The Boatshed.com launch was on hand to get some great photos of the action.
See all the photos below
Gipsy Moth IV
Specification Ketch. 54 × 10.5 × 7.' Tons: 11.5 disp; 18 TM. Comp.: 1. Des.: Illingworth & Primrose. Built: Camper & Nicholsons, Southampton, Eng. 1965.
A pioneer of long-distance flight, Francis Chichester was the second person to fly solo from England to Australia, in a Gipsy Moth airplane. When he later turned to single-handed long-distance sailing, he named his four boats (II to V) for his plane. It was in Gipsy Moth IV that he achieved lasting fame for his one-stop solo circumnavigation. Among Chichester's other ambitions was to equal the average passage of the wool clippers outward bound to Australia via the Cape of Good Hope, which he calculated to be 100 days. Although he fell short of this goal, Gipsy Moth IV—"about as unbalanced or unstable a boat as there could be"—made phenomenally good time. Sailing from Plymouth on August 28, he rounded the Cape of Good Hope 58 days out and entered Sydney Heads on December 12, 1966, after a passage of 14,100 miles in 107 days. This was 20 days better than the average speed for all clippers, not just for the fastest. After 48 days spent refitting and provisioning, he set out again, and after a knockdown in the Tasman Sea, he sped through the roaring forties, rounding Cape Horn 50 days out and returning to a hero's welcome at Portsmouth in an overall time of 274 days. A national hero, Chichester sailed Gipsy Moth IV up the Thames and was knighted by Queen Elizabeth II with the same sword that Elizabeth I used to knight Sir Francis Drake for his exploits in Golden Hind, the first English ship to sail around the globe, in 1581.
Lively Lady
Specification Cutter 36 × 9.2 × 6.6 Tons: 13.75 disp. Hull: wood. Comp.: 1. Des.: Frederick Shephard. Built: S. J. P. Cambridge, Calcutta, India. 1948.
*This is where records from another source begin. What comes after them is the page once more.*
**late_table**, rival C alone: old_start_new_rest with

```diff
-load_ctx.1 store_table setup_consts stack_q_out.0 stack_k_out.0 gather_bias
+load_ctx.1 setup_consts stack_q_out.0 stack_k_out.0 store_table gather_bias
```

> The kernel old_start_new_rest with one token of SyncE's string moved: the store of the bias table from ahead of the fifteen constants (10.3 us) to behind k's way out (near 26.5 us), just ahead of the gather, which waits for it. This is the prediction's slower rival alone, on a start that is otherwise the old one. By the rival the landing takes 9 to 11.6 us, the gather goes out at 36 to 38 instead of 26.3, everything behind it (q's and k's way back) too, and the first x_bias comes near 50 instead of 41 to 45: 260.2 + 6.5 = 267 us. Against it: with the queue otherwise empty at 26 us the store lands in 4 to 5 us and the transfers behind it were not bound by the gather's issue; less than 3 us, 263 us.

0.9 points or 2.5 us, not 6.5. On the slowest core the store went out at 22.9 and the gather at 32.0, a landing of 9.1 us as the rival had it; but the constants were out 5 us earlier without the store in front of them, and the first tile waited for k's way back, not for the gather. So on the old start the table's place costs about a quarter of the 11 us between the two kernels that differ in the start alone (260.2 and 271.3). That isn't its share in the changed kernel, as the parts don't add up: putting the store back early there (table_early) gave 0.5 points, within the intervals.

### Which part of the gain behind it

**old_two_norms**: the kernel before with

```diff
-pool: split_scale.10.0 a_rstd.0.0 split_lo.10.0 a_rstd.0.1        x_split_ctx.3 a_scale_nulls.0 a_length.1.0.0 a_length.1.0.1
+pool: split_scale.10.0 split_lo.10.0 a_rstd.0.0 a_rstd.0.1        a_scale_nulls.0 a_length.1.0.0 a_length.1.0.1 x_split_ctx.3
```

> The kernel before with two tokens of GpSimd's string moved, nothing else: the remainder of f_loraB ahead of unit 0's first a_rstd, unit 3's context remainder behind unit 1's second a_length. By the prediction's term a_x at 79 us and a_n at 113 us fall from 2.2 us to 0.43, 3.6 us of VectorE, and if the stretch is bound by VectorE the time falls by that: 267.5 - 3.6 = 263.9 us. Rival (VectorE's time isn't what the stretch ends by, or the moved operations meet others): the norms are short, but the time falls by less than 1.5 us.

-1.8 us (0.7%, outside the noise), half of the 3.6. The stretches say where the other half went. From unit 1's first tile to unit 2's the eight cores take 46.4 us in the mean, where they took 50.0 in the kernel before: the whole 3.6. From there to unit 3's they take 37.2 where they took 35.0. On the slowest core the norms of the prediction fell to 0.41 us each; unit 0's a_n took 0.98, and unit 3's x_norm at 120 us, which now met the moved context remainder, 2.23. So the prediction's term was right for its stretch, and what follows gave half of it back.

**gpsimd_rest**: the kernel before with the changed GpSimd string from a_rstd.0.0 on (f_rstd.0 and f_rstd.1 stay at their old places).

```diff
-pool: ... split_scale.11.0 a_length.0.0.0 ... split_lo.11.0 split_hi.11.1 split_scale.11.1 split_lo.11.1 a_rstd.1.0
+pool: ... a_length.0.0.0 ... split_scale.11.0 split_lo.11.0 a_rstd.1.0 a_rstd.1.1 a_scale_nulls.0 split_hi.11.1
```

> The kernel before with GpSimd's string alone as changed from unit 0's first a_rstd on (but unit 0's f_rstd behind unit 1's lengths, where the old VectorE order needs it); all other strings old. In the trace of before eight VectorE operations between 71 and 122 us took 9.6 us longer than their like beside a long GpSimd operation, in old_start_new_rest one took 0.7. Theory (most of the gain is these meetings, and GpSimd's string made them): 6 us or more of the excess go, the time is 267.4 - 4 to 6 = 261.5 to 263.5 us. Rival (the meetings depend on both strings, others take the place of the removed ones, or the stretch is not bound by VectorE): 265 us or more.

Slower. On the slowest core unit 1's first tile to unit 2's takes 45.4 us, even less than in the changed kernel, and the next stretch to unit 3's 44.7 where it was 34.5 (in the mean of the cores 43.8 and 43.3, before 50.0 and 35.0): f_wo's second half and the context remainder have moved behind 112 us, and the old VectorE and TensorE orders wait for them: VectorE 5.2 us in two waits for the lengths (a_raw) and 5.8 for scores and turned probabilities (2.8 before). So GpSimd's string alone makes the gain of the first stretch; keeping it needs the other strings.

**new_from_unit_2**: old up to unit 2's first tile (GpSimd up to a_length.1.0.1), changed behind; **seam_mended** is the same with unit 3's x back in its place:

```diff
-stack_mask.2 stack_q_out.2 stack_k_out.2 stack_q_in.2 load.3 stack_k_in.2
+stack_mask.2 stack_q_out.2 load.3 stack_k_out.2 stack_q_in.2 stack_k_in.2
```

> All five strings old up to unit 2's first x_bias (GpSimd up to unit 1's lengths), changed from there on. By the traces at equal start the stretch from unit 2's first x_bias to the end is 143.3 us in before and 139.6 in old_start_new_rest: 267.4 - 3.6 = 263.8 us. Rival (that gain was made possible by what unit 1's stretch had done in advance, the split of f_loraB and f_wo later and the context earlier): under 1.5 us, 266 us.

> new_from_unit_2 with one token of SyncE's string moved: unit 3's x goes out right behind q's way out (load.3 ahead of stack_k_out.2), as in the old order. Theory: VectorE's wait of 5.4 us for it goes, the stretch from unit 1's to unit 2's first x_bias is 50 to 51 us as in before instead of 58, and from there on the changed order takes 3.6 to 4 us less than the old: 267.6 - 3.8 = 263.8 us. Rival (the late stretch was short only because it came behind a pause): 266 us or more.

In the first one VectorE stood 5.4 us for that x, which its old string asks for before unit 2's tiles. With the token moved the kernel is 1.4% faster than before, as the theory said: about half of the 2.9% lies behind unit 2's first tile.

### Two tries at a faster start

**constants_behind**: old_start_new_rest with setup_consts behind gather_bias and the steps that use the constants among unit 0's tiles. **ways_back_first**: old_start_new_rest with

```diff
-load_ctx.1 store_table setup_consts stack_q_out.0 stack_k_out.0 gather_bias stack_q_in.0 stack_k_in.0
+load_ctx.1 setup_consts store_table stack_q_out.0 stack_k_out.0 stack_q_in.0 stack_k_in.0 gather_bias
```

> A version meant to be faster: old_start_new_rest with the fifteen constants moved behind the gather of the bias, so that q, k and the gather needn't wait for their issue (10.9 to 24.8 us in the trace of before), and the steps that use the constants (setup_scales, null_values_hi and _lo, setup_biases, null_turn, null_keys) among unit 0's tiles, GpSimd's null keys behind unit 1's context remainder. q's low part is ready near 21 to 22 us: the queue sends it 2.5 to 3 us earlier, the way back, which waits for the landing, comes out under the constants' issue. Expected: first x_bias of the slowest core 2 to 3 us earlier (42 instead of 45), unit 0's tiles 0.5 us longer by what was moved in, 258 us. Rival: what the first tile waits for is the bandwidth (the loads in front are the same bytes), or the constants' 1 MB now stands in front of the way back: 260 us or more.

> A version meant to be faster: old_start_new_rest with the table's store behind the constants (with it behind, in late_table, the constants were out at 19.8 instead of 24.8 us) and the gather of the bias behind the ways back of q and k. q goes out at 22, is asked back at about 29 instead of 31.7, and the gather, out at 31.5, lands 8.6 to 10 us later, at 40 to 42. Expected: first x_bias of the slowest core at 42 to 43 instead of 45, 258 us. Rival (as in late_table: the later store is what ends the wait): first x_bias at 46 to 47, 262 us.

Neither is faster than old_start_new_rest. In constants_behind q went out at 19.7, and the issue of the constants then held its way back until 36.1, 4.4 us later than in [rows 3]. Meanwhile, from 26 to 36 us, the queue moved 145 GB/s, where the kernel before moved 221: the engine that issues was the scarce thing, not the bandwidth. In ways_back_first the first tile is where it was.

Lively Lady was a cruising yacht built for and by S. J. P. Cambridge in India in 1948. Her second owner was greengrocer Alec Rose, who bought her in 1963 to compete the following year in the second solo transatlantic race from England to the United States. Lively Lady placed fourth with a crossing of thirty-six days. Two years later Rose embarked on a solo circumnavigation, his intent—like that of Sir Francis Chichester in Gipsy Moth IV—being to complete the passage with only one stop. Rerigged by Illingworth and Primrose, Lively Lady's primary new feature was the addition of a boomless mizzen mast from which to set a mizzen staysail. After several false starts in the spring, he departed Portsmouth on July 16, 1966. Lively Lady made good time, passing the Cape of Good Hope on October 8 and arriving at Melbourne on December 17. After a month-long layover, he sailed on January 14. On the eleventh day out, a masthead fitting parted and he was forced to put in to the southern New Zealand port of Bluff for repairs that lasted five days. He rounded Cape Horn on April 1, and returned to Portsmouth on July 4, 1968. Like Chichester before him, Rose was knighted for his achievement by Elizabeth II.
Suhaili
Specification Ketch. 32 × 11.1 × 5 Tons: 14 TM. Hull: wood. Comp.: 1-5. Mach.: aux. Des.: Production Promotions, Ltd. Built: Colaba Workshop Ltd., Bombay, India; 1964.
Merchant marine officer Robin Knox-Johnson was stationed in India with the British Steam Navigation Company when he built the teak-hulled ketch Suhaili. (The name is Arabic for the southeast wind.) Ordered home for work on the run between England and Africa, he sailed Suhaili the 12,000 miles back to London with his brother and a friend. A year later, motivated in part by rumors that the French yachtsman Eric Tabarly was planning a nonstop, solo circumnavigation—and determined that an English sailor should be the first—Knox-Johnson began preparing for the same. In the meantime, the Sunday Times put up the Golden Globe award for the first person to accomplish this feat. Between June 1 and October 31, 1969, six boats set sail: John Ridgway's English Rose, Chay Blyth's Dytiscus, Suhaili, the French Bernard Moitessier's Joshua, and two English trimarans, Donald Crowhurst's Teignmouth Electron and Nigel Tetley's Victress.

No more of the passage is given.